Adopting a Trust by Design approach could help organizations move forward, by balancing upside risk and downside risk to create a more complete view of the organization and where it could go.
Advanced risk intelligence can actually streamline and enhance key touch points, such as opening accounts or applying for mortgage loans. And by enabling business transformation through agile practices, risk functions can help companies make decisions quicker and actually improve effectiveness and efficiency to keep up with — and even stay ahead of — customer expectations, both internal and external.
The same principles apply to innovation cycles. Firms need to move more quickly in driving change, without increasing risk exposures. By embedding risk management into new product development, for instance, they can design offerings with known risks in mind, shorten review and approval timelines, and ultimately get products into market sooner. Plus, products should be designed with long-term monitoring in mind.
The underlying platform to successfully enable this change requires adoption of more effective data intelligence frameworks and more advanced architectures for automation of these capabilities. To do so, they will need a robust foundational platform that integrates with a broader governance, risk and compliance ecosystem. Such platforms can enable more automated risk monitoring and support stronger data models for improved business intelligence and decision-making.
By digitalizing and embedding these key risk management capabilities across the customer and product lifecycle, the 3LoD have not been replaced, they have been strengthened. This new risk management platform allows these capabilities to be deployed and considered early and often, allowing for the traditional second and third-line functions to execute on their independent remits using a single source of the truth and avoiding repeated work. At the same time, the principle of front line ownership of risk is reinforced and evidenced throughout the lifecycle of the business.
The future of 3LoD
Conceptually, the principles of 3LoD are here to stay, but they will be reengineered to be activities-based, adaptive and real-time. People remain part of the solution, but the balance will shift toward reliance on process and technology, and organizational boundaries will be redrawn to ensure lines of defense don’t remain walled-in siloes. In fact, the 3LoD will extend beyond the siloes of the enterprise to encompass the entire ecosystem of alliances and partners.
With increasing automation or built-in checks and balances in 1LoD, 2LoD can develop a robust assurance framework designed to ensure that bots and algorithms are secure and operating as designed.

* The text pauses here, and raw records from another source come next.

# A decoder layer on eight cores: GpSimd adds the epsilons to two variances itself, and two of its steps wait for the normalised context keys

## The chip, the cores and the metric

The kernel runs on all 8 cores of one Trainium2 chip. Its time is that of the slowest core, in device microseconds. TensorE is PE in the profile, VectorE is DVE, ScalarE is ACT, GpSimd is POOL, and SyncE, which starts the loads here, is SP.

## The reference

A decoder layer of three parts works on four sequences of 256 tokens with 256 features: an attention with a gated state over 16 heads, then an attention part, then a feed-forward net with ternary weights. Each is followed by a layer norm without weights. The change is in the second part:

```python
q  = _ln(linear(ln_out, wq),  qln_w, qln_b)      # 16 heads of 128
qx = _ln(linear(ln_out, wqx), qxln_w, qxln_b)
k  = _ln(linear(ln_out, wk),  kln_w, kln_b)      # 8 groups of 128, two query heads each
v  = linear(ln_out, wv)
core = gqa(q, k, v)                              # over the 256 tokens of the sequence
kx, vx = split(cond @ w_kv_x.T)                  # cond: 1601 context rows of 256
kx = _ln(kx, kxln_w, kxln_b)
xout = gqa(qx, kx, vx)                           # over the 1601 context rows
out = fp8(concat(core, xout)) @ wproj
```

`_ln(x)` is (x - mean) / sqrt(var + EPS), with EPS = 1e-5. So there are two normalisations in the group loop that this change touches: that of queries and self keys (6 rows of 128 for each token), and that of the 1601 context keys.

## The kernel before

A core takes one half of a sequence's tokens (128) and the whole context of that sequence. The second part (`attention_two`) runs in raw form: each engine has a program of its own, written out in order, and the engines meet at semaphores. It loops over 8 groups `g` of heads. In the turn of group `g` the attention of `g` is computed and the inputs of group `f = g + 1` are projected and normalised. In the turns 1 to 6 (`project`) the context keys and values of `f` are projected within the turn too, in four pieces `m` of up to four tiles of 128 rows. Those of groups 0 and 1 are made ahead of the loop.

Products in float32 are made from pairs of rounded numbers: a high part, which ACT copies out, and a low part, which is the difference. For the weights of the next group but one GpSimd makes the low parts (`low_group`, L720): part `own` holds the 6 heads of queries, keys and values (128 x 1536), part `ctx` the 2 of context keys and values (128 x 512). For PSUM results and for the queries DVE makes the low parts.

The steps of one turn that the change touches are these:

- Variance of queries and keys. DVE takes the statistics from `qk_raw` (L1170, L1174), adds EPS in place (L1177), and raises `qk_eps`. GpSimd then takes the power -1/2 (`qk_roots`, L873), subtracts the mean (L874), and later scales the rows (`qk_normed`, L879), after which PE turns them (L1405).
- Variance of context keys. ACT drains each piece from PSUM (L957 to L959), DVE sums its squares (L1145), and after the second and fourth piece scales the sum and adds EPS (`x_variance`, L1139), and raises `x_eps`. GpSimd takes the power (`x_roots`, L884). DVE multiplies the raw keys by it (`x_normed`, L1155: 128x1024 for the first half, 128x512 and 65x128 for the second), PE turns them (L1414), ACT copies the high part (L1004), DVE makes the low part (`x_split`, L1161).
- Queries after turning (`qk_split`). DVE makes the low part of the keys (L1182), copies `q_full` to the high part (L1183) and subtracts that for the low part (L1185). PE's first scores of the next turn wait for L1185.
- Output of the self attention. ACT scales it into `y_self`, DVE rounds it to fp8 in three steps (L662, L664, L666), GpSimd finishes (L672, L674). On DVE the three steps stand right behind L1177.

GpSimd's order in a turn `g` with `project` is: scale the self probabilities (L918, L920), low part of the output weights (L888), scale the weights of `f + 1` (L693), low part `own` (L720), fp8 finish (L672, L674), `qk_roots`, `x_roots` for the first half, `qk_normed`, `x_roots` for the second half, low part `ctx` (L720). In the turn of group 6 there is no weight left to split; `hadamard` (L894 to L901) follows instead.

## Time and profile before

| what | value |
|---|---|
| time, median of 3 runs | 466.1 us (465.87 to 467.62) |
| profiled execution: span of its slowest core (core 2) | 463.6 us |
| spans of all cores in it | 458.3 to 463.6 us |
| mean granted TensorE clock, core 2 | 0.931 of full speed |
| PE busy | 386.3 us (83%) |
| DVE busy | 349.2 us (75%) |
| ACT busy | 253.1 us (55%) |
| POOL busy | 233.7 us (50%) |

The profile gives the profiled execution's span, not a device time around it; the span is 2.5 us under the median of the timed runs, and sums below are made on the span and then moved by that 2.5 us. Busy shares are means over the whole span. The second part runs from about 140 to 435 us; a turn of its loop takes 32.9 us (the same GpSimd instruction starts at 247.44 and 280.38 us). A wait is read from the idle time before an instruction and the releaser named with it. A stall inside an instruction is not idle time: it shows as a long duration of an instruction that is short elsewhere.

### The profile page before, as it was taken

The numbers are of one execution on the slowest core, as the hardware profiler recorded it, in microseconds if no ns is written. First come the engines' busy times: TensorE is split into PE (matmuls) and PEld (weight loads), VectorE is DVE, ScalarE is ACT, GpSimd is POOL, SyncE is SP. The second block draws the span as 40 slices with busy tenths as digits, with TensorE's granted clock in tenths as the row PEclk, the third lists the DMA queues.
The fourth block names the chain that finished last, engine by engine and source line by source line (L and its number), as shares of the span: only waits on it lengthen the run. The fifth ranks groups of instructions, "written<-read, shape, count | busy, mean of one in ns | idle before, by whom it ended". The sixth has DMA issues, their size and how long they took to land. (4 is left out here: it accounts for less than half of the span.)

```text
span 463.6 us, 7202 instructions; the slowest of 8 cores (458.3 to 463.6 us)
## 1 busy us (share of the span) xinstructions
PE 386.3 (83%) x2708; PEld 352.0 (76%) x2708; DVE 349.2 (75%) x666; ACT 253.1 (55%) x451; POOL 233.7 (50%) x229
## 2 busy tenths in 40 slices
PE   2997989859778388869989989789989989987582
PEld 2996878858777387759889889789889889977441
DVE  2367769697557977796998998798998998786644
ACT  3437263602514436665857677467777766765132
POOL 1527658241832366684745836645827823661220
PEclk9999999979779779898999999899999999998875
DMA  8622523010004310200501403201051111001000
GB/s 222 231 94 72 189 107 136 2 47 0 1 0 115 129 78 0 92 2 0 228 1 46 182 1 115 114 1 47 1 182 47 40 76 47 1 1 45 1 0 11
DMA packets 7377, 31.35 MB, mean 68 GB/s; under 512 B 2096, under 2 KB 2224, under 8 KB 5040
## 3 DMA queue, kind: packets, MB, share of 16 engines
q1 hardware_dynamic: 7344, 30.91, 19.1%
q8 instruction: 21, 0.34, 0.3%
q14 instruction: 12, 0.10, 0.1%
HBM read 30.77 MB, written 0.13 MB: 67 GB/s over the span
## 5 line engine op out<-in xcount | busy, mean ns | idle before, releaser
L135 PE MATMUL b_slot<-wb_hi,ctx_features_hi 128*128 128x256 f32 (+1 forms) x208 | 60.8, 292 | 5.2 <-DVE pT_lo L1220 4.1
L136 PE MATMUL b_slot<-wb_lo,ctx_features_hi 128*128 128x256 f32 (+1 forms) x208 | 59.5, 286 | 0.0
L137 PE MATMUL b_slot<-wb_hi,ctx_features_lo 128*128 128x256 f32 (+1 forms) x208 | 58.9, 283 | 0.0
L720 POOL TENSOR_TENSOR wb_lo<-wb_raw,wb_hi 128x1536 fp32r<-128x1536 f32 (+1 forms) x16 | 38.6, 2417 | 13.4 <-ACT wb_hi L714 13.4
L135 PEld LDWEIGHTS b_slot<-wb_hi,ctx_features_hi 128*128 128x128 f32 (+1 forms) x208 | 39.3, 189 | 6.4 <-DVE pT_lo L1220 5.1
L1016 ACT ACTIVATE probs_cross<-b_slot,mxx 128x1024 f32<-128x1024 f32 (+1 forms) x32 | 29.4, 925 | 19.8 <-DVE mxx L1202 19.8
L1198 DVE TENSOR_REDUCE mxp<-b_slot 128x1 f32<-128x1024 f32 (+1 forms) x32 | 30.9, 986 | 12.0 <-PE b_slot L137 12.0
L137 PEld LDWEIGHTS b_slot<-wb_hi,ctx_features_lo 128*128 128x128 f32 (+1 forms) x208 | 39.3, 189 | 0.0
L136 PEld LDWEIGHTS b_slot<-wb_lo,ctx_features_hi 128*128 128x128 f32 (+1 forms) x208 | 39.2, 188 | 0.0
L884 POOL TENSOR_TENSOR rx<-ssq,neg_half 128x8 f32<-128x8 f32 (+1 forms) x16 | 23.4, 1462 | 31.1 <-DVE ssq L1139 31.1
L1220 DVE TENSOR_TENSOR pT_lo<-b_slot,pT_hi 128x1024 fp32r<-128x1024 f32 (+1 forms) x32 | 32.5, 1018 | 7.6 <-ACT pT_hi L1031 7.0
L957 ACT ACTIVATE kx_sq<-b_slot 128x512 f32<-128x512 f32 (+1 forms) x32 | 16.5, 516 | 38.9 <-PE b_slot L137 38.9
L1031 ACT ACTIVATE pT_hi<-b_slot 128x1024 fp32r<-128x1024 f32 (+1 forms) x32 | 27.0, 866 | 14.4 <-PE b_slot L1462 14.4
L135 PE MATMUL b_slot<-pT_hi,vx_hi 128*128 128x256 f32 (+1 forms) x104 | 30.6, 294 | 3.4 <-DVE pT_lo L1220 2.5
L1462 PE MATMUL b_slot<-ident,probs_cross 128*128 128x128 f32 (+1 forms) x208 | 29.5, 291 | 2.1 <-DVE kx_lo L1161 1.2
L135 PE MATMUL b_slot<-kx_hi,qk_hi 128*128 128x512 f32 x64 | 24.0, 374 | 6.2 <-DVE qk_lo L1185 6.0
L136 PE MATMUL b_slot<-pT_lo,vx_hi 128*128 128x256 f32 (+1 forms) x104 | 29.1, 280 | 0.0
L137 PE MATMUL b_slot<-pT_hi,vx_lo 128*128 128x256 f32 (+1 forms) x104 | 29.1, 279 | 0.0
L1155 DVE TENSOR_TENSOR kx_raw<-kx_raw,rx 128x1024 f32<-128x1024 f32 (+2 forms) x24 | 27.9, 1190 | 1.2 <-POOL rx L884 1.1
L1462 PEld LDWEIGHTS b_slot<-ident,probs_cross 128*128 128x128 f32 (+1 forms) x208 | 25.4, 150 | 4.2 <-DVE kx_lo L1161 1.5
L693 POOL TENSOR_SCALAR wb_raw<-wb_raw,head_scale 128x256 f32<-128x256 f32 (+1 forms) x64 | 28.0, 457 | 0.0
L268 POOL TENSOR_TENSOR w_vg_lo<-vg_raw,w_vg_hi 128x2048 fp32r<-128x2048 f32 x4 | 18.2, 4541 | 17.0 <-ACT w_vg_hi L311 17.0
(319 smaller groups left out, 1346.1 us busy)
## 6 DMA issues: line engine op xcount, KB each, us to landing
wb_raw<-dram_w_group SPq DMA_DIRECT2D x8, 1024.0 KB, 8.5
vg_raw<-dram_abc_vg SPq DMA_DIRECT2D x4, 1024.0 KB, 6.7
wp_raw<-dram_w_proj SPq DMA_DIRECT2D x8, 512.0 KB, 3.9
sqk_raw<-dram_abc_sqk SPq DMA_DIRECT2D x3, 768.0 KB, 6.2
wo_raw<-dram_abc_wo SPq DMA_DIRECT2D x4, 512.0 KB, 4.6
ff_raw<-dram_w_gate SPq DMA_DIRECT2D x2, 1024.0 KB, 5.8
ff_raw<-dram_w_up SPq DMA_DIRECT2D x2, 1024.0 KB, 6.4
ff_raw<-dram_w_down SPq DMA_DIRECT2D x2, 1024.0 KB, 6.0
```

3LoD will still be needed, but it will now be more forward-looking –where 3LoD used to focus on what went wrong in the past, it will act as prophets of the organization, identifying future opportunities and threats. Boards want this, and some internal audit departments are becoming more relevant to the board by providing such insights.
Adopting a Trust by Design approach could help organizations move forward, by balancing upside risk and downside risk to create a more complete view of the organization and where it could go. An organization that can navigate through uncertainty is one that creates trust and long-term value while it transforms. Customers and regulators alike look for stable, trustworthy organizations – but by being backward-looking, many organizations are missing these opportunities.
Forward-looking risk is fundamental to the future of 3LoD, whatever form it takes.
Summary
Digitalization is an increasingly significant theme in the development of the Three Lines of Defense risk management model. While conceptually the model will remain the same, the roles of each line are being re-engineered. There is a choice of models that organizations could consider adopting, but with consistent principles – being forward-looking and adding value for customers.